Потом я киваю Мише, и он открывает ворота.
Глава 3
Бешенство
07:00
Сотворение мира завершено, и настает понедельник новой эры. В отличие от бога, возившегося целую неделю, розовому дождю хватило для этого одной ночи. Не знаю, как обстоят дела на остальном земном шаре, но наш локальный Армагеддон уже случился. Мы -- выжившие -- первые люди нового эпохи, саженцы новой цивилизации. Мы смотрим на это диковинное, полное опасностей место сквозь открытые ворота старого мира, сузившегося до размеров земельного участка моей бабушки. Потом делаем шаг и вступаем в наш новый дом.

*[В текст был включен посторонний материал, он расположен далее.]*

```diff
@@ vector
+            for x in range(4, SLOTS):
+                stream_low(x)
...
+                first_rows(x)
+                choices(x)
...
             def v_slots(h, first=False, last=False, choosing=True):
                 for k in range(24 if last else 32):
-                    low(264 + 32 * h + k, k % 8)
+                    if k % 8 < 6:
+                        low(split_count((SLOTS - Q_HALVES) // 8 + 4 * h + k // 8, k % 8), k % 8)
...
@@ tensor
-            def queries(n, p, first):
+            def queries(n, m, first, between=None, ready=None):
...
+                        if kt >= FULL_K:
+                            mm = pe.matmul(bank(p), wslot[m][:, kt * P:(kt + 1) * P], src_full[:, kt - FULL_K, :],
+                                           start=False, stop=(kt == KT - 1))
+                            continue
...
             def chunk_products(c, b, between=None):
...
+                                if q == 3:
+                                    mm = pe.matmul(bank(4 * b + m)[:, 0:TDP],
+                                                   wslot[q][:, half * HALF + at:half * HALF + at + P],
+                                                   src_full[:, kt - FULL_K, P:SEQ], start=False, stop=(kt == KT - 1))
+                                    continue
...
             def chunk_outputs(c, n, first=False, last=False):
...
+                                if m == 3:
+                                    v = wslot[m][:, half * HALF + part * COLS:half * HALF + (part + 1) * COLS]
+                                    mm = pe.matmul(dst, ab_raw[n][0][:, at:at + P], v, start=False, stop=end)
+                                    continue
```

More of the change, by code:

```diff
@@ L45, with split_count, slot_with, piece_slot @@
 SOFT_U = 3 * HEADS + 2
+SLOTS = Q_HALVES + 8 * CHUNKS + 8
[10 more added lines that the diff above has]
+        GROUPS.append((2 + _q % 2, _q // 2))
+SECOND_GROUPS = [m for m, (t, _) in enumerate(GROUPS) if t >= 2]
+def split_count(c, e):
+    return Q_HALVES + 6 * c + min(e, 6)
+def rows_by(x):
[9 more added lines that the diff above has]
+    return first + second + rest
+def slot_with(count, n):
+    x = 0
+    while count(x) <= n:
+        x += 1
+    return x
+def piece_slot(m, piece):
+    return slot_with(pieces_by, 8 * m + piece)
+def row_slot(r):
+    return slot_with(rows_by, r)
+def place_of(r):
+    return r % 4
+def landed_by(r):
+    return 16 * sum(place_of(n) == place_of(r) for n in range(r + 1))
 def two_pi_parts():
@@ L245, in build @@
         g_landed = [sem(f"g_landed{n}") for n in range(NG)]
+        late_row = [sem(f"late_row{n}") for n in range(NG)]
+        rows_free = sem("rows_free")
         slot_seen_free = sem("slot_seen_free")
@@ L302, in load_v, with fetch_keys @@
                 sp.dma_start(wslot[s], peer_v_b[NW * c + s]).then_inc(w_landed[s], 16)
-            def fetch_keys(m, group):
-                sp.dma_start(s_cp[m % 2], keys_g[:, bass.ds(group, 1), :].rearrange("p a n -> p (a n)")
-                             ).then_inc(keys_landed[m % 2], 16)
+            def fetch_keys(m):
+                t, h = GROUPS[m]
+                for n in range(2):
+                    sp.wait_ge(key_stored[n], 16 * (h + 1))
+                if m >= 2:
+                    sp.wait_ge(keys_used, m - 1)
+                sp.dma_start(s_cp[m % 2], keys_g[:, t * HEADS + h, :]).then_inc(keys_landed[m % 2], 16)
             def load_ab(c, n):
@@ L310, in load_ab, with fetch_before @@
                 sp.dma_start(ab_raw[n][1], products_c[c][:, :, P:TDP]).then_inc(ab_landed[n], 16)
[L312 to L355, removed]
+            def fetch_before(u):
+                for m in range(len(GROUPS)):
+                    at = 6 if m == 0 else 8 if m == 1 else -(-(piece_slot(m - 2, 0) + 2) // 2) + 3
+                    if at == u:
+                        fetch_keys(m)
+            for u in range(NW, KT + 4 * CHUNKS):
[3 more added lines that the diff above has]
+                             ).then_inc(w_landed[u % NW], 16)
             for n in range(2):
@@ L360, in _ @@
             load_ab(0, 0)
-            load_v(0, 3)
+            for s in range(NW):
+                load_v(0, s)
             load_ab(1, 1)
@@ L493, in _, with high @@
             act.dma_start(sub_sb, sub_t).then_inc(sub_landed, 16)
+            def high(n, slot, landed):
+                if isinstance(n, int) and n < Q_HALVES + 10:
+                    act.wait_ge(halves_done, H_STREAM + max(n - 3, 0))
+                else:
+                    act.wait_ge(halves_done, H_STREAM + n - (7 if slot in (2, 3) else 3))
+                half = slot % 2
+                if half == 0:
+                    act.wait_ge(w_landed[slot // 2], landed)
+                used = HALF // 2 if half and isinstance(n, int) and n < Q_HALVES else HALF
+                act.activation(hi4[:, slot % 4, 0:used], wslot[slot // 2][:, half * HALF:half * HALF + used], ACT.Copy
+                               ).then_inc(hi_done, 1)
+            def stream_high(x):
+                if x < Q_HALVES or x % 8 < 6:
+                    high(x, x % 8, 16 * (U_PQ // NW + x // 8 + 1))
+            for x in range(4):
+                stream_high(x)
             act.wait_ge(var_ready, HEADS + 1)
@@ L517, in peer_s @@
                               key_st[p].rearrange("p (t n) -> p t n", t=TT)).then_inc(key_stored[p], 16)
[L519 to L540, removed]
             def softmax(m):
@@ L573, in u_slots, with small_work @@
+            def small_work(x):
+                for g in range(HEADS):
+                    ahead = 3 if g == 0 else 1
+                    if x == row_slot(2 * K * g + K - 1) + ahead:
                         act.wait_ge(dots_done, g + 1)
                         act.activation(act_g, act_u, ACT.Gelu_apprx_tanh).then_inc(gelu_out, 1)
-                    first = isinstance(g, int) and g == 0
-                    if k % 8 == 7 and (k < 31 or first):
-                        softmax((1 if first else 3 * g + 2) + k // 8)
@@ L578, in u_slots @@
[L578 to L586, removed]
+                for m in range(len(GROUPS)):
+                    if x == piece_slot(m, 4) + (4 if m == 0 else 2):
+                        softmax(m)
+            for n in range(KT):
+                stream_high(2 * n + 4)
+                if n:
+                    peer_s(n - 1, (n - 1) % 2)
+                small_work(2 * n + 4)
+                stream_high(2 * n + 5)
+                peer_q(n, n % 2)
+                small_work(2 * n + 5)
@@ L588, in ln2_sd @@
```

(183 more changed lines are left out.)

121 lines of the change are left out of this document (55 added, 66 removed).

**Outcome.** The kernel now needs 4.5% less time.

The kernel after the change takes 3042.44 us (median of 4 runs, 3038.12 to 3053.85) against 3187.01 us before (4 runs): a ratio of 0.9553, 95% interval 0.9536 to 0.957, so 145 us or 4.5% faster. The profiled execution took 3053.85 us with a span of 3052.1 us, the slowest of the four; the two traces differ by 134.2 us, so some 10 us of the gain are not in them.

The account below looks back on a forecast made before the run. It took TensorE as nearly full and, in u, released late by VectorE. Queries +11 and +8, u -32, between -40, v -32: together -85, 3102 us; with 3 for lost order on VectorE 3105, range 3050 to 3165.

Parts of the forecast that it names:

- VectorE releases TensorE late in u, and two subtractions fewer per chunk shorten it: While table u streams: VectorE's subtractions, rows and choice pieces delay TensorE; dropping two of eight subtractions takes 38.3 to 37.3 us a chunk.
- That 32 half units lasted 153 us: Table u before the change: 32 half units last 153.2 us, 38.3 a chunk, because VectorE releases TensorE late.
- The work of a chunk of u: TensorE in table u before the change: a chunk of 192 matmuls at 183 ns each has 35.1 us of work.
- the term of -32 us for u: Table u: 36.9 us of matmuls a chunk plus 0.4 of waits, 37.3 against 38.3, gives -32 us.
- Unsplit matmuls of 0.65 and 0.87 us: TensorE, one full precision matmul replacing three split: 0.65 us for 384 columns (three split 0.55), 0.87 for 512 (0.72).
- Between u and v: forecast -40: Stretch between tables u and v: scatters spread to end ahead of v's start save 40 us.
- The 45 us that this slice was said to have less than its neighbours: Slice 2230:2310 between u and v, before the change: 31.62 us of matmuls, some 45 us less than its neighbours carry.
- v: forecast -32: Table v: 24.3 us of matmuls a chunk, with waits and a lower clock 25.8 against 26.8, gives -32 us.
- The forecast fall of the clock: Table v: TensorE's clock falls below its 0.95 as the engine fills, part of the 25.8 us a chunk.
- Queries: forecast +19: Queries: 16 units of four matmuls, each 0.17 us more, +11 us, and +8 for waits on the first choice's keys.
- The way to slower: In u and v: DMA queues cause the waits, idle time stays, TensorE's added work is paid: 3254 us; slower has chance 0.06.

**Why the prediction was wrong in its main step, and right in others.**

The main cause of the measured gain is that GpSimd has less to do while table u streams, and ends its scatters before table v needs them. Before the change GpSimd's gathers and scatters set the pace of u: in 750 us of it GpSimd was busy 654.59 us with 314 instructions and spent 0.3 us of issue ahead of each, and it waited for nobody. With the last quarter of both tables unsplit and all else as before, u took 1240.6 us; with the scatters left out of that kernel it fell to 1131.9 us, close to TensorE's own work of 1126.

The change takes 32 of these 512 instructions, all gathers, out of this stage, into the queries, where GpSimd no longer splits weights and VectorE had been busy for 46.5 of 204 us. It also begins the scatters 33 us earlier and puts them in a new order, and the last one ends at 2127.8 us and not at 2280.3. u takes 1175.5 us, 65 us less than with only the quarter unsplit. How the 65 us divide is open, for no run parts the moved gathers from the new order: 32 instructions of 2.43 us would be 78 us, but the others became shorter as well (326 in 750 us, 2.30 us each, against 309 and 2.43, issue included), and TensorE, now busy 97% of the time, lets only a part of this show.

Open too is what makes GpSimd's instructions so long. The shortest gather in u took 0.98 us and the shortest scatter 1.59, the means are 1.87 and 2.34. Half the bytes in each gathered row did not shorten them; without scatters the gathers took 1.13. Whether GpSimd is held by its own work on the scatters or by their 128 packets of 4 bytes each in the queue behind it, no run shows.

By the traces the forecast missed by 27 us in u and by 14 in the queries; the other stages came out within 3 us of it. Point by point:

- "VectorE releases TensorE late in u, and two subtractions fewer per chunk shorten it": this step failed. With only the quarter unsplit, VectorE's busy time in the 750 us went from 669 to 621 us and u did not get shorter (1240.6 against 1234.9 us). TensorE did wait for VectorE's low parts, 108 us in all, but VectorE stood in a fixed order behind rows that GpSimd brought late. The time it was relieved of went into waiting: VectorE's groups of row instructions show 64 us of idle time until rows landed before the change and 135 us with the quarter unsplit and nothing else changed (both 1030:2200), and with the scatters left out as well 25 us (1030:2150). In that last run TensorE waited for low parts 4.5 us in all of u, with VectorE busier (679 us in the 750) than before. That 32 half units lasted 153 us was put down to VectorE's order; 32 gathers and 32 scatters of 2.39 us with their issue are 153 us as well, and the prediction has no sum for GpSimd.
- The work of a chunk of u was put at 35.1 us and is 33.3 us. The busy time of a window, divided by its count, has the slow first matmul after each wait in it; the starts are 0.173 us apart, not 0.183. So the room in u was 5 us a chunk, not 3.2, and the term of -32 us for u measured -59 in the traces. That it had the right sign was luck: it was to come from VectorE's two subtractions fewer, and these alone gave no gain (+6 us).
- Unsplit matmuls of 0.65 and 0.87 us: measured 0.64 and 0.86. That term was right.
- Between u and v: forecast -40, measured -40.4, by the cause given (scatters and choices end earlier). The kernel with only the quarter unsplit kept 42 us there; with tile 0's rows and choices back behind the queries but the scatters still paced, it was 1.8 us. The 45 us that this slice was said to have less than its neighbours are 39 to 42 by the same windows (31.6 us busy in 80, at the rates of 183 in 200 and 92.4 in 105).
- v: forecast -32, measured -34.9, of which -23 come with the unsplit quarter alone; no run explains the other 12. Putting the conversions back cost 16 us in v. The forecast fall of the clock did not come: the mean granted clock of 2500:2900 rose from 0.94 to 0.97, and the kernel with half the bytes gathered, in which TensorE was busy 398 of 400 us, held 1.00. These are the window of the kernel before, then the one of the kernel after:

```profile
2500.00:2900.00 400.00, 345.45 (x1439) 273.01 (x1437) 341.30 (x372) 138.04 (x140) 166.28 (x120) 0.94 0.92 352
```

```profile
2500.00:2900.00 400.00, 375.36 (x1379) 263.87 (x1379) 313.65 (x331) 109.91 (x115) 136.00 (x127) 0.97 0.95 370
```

Мир перевернулся. На дворе день, но в городе стоит ночная тишь. Нет ни гула машин, ни людского гомона, даже звуки природы стихли -- за все утро мы не видим в небе ни одной птицы. Я с трудом узнаю улицу, на которой прожил большую часть жизни. В ямах изрытой автомобильными колесами дороги поблескивают темно-розовые лужи. Поваленный в лобовом столкновении с огромным внедорожником фонарный столб подмял несколько одноместных гаражиков. Оборванные провода черными змеями валяются в грязи. Сквозь треснувшие стекла внедорожника вижу мертвого водителя, упавшего разбитой головой на рулевое колесо. Еще несколько тел лежат ниже по дороге, втоптанные в грязь обезумевшей толпой. Розовая грязь на тротуарах и в дорожных лужах маскирует кровь, но я знаю, что она там есть. Где есть смерть, всегда есть кровь.
Большинство домов варварски разгромлены и выпотрошены, ни в одном кроме нашего я не вижу целых стекол. Из окна дома бабы Вали чуть выше по улице висит на кусках битого стекла половина человеческого тела. Втора половина, несомненно, в доме, но далеко не факт, что обе составляют единое целое. Труп выглядит так, словно перед смертью его хорошенько пожевала Годзилла.
Первым не выдерживает Арт. Сгибается пополам, и его шумно рвет в палисадник. Звуки падающей в грязь блевотины вызывают цепную реакцию, и вот уже мы все извергаем из себя остатки того, что осталось в наших желудках с вечера. Эту роскошь я позволяю себе в последний раз -- в нашем новом мире так запросто расставаться с калориями непозволительно.
Машина Михася лежит на боку возле мусорных баков на противоположной стороне улицы. Из отрытого капота торчат наружу, точно внутренности, провода и трубки. Какая неведомая сила умудрилась закинуть ее туда, я не знаю, да и не хочу знать. Одной машиной меньше, но сейчас меня это не беспокоит. В нашем новом мире недостатка в машинах у нас не будет.
Крики людей доносятся до нас не сразу -- мы слишком заняты процессом рвоты. Когда же, наконец, нас перестает выворачивать наизнанку, различаем слабые голоса. Кто-то зовет на помощь. Голосов много, но все исходят из одного места. Бросив взгляд вниз по дороге, я понимаю -- тюрьма.
-- Зэков бросили... -- говорит Женя, отхаркивая слизь. -- Ночью, по ходу.
-- Предусмотрительно забыв открыть клетки, -- добавляю я.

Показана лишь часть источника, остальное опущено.